In this moment, when it feels like fellow drivers, colleagues, customers and customer service reps, students, parents, fellow shoppers at the grocery store, people I’m trying to share the sidewalk with, almost everyone on social media, and virtually all politicians are ruder, cruder, and more selfish, I’ve turned to the Apostle Paul, who was pretty skilled in helping people get along. (Paul and I have had a contentious relationship, but when I see him not as a theologian but as an organizer, my appreciation grows.) In 1 Corinthians 10, he writes the script of our internal monologue when we are experiencing survivor’s resentment:

“I have the right to do anything,” you say–but not everything is beneficial. “I have the right to do anything”–but not everything is constructive. No one should seek their own good, but the good of others.

Paul understands the temptation to shout “My rights!” and “I’ve already done my share!” and “It’s not fair!” But exercising our right can include declining our preferences when they make life harder for others. Paul directs us to seek the good of others, not advantage over them. This is even more the case when we are more mature, safer, or stronger than them and thus can easier relent of our desires than they can of theirs. Or, as Paul says in Romans 15:

We who are strong ought to bear with the failings of the weak and not to please ourselves.
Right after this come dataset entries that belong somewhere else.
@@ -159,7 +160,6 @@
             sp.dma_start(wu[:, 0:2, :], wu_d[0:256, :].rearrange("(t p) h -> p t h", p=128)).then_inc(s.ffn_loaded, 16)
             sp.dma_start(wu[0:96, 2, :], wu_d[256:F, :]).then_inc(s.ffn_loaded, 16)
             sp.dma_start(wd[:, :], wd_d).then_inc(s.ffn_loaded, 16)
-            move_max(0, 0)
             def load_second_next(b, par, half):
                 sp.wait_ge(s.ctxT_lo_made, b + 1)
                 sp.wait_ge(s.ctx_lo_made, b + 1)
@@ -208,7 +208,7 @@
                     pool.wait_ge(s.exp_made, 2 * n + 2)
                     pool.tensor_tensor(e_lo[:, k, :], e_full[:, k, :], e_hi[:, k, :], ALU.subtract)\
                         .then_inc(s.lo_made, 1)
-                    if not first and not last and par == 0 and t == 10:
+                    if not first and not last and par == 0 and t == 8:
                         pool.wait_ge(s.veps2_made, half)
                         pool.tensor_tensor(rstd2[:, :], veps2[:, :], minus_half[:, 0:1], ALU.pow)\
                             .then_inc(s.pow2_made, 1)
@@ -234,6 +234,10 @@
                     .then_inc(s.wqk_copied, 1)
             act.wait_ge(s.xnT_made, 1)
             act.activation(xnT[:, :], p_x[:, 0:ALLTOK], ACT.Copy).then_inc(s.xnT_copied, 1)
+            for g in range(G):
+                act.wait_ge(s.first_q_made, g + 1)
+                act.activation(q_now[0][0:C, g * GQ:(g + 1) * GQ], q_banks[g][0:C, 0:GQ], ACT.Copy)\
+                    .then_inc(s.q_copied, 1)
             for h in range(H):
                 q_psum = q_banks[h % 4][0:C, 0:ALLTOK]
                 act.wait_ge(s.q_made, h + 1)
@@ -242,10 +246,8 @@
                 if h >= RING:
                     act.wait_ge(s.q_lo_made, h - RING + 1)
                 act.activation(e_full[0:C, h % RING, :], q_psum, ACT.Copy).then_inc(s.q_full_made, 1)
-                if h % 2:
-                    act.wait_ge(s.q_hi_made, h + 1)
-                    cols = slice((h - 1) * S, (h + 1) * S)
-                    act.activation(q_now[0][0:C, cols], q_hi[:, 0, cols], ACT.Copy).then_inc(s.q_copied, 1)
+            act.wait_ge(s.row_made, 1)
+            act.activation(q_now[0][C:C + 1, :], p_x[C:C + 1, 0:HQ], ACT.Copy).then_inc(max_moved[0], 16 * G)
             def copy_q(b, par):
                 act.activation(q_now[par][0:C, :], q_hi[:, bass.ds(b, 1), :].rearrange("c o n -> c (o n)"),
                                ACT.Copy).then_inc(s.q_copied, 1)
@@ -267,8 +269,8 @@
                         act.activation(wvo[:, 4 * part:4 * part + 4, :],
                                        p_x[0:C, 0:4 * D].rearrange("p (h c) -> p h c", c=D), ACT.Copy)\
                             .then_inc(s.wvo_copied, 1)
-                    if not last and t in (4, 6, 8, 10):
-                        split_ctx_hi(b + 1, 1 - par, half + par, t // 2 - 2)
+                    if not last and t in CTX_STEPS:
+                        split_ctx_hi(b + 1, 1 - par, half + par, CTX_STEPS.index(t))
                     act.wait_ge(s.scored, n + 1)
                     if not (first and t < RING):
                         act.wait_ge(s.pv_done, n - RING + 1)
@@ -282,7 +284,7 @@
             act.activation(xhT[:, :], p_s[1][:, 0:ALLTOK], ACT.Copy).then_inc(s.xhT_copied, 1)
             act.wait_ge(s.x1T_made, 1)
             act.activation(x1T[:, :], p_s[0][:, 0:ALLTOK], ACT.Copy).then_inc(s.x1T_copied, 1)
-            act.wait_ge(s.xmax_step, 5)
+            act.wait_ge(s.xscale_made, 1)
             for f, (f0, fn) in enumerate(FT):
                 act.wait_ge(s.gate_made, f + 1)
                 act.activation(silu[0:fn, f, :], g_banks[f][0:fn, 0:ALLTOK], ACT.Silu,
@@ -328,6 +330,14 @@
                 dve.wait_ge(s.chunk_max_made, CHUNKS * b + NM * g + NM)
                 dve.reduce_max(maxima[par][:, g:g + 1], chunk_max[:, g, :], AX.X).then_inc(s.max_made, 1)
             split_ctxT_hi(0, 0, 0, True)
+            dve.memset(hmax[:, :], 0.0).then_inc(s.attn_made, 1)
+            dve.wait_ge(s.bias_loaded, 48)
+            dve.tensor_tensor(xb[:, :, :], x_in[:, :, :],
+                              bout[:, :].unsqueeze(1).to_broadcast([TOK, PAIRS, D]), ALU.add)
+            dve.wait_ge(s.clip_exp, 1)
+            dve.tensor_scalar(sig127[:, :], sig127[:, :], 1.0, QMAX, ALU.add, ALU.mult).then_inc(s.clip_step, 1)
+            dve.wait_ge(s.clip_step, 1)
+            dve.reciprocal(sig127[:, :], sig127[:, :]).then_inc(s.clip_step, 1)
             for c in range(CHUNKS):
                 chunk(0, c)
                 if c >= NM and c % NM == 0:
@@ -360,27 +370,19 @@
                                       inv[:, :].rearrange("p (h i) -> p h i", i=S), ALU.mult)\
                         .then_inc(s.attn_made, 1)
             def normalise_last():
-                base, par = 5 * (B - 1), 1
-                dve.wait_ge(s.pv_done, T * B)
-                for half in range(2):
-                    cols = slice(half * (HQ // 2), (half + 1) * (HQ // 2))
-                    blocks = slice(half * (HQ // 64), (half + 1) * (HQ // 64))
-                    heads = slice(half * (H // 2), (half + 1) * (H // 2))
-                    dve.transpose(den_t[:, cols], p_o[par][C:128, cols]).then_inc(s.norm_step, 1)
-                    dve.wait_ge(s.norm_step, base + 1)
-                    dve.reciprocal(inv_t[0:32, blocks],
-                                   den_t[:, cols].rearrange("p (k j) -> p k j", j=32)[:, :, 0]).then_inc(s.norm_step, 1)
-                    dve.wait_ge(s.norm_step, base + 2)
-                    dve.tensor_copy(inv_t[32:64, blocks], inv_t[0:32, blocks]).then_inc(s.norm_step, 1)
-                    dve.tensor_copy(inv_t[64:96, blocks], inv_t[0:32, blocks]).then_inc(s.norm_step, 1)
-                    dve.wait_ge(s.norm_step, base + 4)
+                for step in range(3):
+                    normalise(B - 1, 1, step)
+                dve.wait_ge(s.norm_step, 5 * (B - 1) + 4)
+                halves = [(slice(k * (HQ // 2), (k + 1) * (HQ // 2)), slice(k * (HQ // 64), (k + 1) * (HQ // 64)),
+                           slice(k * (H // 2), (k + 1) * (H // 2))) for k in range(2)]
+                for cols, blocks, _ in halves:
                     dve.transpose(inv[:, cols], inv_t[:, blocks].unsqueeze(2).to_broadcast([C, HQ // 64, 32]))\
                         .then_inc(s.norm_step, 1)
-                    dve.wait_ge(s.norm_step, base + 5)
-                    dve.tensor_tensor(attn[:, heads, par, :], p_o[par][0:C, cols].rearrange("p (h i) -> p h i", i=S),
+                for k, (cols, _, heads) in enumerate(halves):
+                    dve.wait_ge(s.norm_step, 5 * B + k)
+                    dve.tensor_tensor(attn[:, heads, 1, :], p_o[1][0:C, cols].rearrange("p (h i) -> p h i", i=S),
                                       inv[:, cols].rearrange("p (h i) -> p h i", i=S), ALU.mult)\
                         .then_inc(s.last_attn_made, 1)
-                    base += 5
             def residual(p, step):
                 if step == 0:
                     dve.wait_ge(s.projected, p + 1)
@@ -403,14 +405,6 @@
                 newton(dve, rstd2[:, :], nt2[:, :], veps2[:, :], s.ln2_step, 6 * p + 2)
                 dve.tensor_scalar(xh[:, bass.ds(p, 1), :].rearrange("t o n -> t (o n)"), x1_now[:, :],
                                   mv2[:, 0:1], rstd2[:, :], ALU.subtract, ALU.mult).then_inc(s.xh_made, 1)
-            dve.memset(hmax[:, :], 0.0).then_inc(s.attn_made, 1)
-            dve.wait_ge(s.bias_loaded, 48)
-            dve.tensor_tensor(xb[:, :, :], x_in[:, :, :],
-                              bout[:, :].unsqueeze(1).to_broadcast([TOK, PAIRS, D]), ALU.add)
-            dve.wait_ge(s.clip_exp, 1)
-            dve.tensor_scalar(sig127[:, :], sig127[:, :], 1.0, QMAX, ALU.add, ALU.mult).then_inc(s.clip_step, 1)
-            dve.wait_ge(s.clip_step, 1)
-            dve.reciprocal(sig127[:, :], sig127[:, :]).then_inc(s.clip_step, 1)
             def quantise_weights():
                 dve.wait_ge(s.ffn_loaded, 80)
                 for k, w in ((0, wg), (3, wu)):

These words are encouraging because they point me toward actions that reduce my anger and others’ refusal to care. Can I bear with an entitled student? An employee doing a lackadaisical job? Someone being an asshole on the internet? Sure, I have the right to complain, to assign an F or try to get them fired or cuss them out. But if I take Paul’s advice and seek their good, the situation almost always changes. I’m in problem-solving mode rather than rights-exercising mode, and I’m less angry, and that makes the whole encounter less angry.
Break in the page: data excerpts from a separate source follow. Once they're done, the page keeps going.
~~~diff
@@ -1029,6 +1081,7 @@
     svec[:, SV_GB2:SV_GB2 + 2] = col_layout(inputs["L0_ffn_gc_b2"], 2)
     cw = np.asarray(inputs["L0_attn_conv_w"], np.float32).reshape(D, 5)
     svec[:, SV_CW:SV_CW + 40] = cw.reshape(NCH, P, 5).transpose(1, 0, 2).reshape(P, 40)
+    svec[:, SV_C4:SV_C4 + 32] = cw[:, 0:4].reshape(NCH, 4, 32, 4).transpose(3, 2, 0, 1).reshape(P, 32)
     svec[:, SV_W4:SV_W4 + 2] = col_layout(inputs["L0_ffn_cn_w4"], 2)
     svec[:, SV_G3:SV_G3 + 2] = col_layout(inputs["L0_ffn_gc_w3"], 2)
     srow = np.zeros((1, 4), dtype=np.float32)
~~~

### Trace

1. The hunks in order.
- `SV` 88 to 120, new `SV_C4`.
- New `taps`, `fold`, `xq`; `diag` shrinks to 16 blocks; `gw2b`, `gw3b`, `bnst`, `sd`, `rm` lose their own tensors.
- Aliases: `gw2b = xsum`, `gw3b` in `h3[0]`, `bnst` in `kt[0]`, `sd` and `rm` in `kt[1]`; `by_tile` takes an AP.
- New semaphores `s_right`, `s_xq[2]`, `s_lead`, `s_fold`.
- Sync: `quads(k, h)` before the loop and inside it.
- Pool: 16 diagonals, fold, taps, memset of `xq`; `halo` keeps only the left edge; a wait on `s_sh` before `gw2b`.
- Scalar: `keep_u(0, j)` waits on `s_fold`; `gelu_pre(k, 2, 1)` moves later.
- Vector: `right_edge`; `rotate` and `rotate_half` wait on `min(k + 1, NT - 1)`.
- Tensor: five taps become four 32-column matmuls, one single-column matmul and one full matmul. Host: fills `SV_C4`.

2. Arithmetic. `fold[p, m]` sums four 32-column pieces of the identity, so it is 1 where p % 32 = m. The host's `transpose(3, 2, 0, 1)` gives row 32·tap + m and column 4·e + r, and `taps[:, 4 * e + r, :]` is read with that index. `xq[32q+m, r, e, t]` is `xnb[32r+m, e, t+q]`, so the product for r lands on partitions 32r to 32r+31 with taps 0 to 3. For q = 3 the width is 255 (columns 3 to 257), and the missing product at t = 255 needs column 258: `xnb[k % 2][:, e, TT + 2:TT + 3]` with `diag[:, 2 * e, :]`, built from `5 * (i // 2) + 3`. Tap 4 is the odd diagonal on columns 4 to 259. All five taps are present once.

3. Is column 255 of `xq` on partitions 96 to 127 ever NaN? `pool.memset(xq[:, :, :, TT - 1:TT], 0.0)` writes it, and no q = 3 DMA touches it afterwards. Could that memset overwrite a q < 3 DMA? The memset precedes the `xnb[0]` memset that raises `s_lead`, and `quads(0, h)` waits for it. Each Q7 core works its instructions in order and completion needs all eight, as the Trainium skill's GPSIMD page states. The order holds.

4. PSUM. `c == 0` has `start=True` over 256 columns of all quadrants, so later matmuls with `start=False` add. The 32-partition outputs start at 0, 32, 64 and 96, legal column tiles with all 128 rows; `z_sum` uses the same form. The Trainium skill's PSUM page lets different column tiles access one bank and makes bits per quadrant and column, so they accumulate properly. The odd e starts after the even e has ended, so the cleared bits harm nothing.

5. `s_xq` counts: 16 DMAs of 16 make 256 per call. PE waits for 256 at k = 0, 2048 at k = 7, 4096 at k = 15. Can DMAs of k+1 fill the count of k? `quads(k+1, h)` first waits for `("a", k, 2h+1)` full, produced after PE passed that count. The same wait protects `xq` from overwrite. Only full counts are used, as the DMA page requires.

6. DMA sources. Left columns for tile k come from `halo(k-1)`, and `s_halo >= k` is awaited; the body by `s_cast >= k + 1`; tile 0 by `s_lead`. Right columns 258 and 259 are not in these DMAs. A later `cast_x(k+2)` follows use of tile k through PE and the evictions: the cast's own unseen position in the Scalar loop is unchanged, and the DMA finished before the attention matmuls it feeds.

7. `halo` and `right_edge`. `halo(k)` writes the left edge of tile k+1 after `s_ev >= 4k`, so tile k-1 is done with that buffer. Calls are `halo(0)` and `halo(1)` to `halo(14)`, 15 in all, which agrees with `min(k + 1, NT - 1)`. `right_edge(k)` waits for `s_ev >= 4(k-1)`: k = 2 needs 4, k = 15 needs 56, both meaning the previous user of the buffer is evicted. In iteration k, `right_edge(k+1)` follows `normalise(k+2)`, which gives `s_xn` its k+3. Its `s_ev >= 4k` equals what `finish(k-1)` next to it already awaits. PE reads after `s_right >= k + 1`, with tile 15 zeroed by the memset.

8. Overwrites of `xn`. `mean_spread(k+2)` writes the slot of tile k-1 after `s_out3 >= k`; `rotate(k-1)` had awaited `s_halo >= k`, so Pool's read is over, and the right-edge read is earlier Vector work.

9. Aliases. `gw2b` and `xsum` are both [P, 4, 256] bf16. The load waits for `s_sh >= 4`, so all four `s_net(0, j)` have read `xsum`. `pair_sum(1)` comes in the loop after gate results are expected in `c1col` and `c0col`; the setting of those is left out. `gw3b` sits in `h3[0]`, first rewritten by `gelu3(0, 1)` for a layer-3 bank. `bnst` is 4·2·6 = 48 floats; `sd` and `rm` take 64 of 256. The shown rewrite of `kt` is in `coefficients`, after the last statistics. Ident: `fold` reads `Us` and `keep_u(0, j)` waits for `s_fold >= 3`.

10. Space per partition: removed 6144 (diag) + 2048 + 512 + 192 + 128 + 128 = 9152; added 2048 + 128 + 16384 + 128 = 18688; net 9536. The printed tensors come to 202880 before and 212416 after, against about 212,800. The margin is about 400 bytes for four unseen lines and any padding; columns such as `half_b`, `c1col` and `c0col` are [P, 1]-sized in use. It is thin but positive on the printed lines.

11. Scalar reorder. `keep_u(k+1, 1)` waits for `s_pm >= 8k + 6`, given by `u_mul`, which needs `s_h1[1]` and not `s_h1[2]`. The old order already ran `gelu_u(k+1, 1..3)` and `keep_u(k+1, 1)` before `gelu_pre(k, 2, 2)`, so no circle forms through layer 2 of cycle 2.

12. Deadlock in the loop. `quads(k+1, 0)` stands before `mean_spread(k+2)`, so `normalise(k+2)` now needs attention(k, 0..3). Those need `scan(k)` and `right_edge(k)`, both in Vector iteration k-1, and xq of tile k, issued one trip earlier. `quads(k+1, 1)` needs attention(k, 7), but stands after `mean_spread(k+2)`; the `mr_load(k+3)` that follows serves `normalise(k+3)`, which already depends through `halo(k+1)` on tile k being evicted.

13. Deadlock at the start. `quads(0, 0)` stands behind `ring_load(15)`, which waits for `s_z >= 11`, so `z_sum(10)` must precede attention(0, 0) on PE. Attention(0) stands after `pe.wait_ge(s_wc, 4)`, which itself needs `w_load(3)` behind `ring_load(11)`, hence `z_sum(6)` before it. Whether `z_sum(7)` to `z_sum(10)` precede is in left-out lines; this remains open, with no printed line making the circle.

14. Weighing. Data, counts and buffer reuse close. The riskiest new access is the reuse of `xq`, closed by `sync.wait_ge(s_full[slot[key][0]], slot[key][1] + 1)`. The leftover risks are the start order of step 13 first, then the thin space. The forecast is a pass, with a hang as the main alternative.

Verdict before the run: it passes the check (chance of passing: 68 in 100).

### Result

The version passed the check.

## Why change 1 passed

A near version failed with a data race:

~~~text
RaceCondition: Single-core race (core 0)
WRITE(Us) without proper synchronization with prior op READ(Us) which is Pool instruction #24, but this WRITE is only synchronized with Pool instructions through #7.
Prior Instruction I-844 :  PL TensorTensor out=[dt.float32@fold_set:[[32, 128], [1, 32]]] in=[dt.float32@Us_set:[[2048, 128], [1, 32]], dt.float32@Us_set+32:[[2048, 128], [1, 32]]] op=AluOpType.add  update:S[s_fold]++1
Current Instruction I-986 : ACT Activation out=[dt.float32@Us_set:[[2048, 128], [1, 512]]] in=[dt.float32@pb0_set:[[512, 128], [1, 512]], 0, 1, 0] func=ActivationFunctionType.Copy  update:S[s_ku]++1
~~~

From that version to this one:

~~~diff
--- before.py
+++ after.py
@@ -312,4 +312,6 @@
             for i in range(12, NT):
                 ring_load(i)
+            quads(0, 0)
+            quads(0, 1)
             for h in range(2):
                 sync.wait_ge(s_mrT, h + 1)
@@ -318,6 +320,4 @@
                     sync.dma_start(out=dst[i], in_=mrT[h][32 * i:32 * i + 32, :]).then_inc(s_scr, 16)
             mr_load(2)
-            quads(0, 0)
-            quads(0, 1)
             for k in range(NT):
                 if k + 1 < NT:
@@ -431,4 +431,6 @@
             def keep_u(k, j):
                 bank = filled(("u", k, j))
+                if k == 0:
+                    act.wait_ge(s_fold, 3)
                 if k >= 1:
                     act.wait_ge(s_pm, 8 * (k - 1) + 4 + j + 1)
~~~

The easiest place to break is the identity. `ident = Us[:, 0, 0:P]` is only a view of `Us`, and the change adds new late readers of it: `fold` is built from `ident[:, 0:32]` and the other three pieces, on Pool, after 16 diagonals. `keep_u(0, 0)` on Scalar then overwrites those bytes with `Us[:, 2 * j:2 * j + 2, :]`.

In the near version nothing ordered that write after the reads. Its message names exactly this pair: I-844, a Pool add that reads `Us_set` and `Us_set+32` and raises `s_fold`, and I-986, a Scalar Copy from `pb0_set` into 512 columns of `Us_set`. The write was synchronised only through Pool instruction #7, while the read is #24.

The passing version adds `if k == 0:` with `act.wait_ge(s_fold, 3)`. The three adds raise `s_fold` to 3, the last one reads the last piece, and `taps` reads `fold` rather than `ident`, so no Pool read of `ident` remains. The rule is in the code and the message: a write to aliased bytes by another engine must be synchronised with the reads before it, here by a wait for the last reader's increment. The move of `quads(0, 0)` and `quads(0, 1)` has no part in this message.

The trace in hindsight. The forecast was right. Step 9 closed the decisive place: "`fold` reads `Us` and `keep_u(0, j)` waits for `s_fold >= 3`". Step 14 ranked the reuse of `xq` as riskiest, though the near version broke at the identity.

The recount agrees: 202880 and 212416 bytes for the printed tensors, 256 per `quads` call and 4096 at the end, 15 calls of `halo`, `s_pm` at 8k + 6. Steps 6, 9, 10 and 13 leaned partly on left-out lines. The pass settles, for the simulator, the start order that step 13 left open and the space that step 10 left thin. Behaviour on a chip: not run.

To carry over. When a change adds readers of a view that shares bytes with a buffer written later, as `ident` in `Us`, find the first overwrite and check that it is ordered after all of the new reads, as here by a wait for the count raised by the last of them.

This is not a cure-all–Our problems are big and rooted in an ableism that runs across the political spectrum and takes forms both rude and polite–but it is one strategy. We would love to hear yours as we struggle together for a kinder, more just world.

With love, on behalf of the larger B-F family,

Rebecca

PS. Want to hear a beautiful song? Listen to Guy Clark’s “Stuff that Works.” And share with us your own “Stuff that works, stuff that holds up/The kind of stuff you don’t hang on a wall/Stuff that’s real, stuff you feel/The kind of stuff you reach for when you fall.” We would be honored to hear about what you hold dear.